Meanwhile, Jung-woo too is married but his wife lives overseas thus they grow distant eventually. Both of them take steps toward each exploring their own world of happiness.
The other story featured is of a housewife with a perceived perfect family. But she is a woman as she is a mother and a wife.
She explores various affairs to keep her thrill alive until she comes in contact with a painter and illustrator. They engage in a mutual fervid attraction.
As neighbors, both housewives fall into the sweet traps of romantic emotions that they deserve, but lawfully not right.
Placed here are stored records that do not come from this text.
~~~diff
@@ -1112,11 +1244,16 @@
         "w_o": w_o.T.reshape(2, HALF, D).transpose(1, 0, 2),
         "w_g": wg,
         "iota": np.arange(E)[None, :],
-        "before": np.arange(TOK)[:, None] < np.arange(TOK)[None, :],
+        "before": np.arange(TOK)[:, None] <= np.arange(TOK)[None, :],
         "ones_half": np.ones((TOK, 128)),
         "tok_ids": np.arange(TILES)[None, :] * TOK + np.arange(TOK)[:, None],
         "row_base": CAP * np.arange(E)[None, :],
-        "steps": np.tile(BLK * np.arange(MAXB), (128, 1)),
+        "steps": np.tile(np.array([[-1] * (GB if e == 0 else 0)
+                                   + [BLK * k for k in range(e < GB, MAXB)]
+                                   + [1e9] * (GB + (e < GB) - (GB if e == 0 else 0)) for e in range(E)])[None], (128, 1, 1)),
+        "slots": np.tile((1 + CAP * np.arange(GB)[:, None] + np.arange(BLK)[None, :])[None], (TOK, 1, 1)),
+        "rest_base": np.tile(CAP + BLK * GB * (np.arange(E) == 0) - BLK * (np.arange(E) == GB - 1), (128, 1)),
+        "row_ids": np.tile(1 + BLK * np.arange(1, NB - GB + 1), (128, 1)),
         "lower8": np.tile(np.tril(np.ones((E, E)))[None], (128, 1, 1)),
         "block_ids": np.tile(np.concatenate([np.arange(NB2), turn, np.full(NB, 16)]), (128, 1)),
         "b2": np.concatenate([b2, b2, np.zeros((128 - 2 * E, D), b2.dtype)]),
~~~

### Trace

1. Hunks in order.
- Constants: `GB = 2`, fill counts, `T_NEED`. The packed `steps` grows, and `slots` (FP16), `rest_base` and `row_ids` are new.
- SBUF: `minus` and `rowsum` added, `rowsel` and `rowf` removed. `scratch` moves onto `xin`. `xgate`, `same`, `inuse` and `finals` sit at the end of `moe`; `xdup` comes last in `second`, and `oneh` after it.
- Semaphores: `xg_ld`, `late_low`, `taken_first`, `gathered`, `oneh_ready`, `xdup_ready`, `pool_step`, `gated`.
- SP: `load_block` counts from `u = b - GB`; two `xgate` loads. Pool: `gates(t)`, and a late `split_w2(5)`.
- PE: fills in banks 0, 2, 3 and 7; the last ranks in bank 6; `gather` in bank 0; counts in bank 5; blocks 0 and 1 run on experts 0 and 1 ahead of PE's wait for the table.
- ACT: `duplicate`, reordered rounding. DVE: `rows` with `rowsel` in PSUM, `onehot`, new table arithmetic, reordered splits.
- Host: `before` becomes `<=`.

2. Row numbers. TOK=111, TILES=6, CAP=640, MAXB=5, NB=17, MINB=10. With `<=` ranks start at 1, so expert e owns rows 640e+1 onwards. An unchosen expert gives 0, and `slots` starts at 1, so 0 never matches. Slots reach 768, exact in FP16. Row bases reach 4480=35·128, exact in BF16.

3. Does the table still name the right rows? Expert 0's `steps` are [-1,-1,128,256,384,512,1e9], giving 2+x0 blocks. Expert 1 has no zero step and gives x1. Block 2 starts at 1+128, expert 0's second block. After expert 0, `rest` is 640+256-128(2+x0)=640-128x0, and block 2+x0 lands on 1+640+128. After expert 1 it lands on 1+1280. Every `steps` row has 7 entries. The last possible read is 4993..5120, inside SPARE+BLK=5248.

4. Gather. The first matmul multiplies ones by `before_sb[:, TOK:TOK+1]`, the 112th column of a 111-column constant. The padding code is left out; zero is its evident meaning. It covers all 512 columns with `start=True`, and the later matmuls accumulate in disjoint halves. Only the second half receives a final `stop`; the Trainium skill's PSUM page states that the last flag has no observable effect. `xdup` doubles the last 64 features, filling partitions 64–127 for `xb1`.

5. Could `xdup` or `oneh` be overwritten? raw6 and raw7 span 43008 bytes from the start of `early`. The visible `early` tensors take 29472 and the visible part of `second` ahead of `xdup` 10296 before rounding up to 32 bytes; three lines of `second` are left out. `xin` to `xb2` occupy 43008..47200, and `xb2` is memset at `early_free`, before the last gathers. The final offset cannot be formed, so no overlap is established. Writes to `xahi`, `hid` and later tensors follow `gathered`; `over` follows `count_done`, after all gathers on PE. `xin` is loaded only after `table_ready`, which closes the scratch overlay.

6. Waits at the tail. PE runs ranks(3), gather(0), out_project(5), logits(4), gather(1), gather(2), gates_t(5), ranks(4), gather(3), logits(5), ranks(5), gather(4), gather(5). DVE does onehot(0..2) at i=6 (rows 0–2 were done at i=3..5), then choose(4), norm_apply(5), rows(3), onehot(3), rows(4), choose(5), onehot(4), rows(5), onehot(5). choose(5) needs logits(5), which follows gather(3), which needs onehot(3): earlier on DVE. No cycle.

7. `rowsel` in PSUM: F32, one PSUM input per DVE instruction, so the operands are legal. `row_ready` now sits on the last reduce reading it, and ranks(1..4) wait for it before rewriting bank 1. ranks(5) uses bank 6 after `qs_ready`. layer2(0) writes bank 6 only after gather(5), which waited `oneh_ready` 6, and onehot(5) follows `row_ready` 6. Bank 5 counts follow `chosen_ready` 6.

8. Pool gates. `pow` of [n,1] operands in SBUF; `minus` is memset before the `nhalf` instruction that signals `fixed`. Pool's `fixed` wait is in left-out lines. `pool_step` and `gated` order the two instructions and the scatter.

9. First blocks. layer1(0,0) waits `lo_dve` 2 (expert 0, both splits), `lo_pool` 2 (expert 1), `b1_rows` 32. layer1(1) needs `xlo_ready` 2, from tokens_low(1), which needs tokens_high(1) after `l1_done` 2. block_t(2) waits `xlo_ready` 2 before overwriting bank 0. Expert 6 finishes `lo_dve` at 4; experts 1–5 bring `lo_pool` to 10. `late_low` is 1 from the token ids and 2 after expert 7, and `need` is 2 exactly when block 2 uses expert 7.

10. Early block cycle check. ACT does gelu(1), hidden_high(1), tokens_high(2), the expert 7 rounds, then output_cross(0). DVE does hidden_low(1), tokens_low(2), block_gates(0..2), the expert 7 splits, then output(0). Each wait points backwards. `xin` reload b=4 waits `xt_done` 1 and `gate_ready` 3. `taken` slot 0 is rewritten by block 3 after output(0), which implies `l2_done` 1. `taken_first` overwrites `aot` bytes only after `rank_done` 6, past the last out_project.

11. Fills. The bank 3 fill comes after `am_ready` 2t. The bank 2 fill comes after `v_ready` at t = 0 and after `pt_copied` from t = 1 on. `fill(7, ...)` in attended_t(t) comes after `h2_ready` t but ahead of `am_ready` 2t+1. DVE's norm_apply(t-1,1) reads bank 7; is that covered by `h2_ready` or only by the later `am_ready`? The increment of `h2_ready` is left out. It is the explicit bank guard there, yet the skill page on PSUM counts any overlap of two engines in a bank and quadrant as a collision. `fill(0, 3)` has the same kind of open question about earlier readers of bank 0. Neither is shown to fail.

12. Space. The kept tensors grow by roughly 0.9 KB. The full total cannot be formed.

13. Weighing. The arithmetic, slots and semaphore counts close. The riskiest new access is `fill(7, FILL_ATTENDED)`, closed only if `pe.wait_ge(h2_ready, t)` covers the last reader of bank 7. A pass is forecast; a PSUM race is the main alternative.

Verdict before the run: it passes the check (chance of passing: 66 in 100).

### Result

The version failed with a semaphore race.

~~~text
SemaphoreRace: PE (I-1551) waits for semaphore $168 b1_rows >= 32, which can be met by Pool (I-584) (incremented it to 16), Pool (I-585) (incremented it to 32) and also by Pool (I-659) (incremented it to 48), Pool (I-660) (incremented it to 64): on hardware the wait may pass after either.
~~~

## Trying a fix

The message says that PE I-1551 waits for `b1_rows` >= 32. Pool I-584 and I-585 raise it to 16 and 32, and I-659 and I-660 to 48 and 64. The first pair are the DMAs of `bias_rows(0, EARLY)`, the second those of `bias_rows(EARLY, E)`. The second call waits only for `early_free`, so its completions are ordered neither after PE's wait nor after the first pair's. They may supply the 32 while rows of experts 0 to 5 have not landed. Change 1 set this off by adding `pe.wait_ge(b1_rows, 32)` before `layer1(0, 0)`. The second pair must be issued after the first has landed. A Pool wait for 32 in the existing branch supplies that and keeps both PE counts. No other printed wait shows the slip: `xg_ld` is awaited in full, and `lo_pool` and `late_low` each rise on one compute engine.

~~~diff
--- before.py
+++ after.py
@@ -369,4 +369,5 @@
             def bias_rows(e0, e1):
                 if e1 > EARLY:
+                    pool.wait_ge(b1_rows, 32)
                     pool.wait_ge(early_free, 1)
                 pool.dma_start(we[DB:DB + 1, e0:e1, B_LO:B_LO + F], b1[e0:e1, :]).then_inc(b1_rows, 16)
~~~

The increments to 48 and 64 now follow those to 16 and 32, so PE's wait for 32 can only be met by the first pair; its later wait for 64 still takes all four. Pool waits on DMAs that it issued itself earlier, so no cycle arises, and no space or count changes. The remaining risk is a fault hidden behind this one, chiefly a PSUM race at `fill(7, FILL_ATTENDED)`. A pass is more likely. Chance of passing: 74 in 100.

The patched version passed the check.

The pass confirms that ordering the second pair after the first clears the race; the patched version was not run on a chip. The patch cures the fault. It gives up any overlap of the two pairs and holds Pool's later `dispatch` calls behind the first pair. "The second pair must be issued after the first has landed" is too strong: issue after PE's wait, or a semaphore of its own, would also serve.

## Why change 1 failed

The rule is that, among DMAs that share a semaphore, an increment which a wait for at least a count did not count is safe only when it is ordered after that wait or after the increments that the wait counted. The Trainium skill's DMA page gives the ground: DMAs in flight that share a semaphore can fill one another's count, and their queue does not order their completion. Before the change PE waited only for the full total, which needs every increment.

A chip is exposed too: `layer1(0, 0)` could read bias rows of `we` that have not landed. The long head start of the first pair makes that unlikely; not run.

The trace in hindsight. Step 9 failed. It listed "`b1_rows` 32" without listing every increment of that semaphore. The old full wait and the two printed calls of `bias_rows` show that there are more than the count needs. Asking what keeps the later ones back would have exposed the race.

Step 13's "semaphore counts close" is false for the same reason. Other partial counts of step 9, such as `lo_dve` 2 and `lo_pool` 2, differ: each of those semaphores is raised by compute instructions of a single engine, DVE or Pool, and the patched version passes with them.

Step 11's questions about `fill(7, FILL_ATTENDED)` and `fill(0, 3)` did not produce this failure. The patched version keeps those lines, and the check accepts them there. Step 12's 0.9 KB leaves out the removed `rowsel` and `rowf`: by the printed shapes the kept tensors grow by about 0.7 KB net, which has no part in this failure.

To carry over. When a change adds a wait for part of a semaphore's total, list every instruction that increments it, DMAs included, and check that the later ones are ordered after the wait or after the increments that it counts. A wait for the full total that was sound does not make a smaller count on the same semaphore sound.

Love Affairs in the Afternoon Peak Points & Drawback
Infidelity – People’s Perception vs Real Emotions
The people rather the society forms its way to induce their measures of maintaining a marriage and shunning divorce or the view of society in infidelity as an abomination whereas the people in an initial emotional affair view it as love. An ambiguous question which rather depends on the thinker and one’s observance of such matters is what depicts the entirety of the show.
The Brilliantly Portrayed Characters
Lee Sang Yeob, Park Ha Sun, Ye Ji Won and Do Jung Hyuk form the respective two couples featured in the series. They impressively did an amazing job in keeping the emotions and long runs of conversation steady. The scripted style itself lengthens and outruns the patience of an hour episode. But, the progression of the story rather continues and paces it up at the ends of episodes.
The Metaphorical Screenplay
The show throughout runs on the back layer of metaphor, adding the ironic exquisite to the narrative which featured literary devices of love, faith, and trust as birds.
Love flies away in freedom exploration. Faith is alone left behind. Trust dies according to the situation of the plot between the two married couples.
It leaves an impressive grandeur brush to mark the strokes of creating ideas in the viewers’ minds.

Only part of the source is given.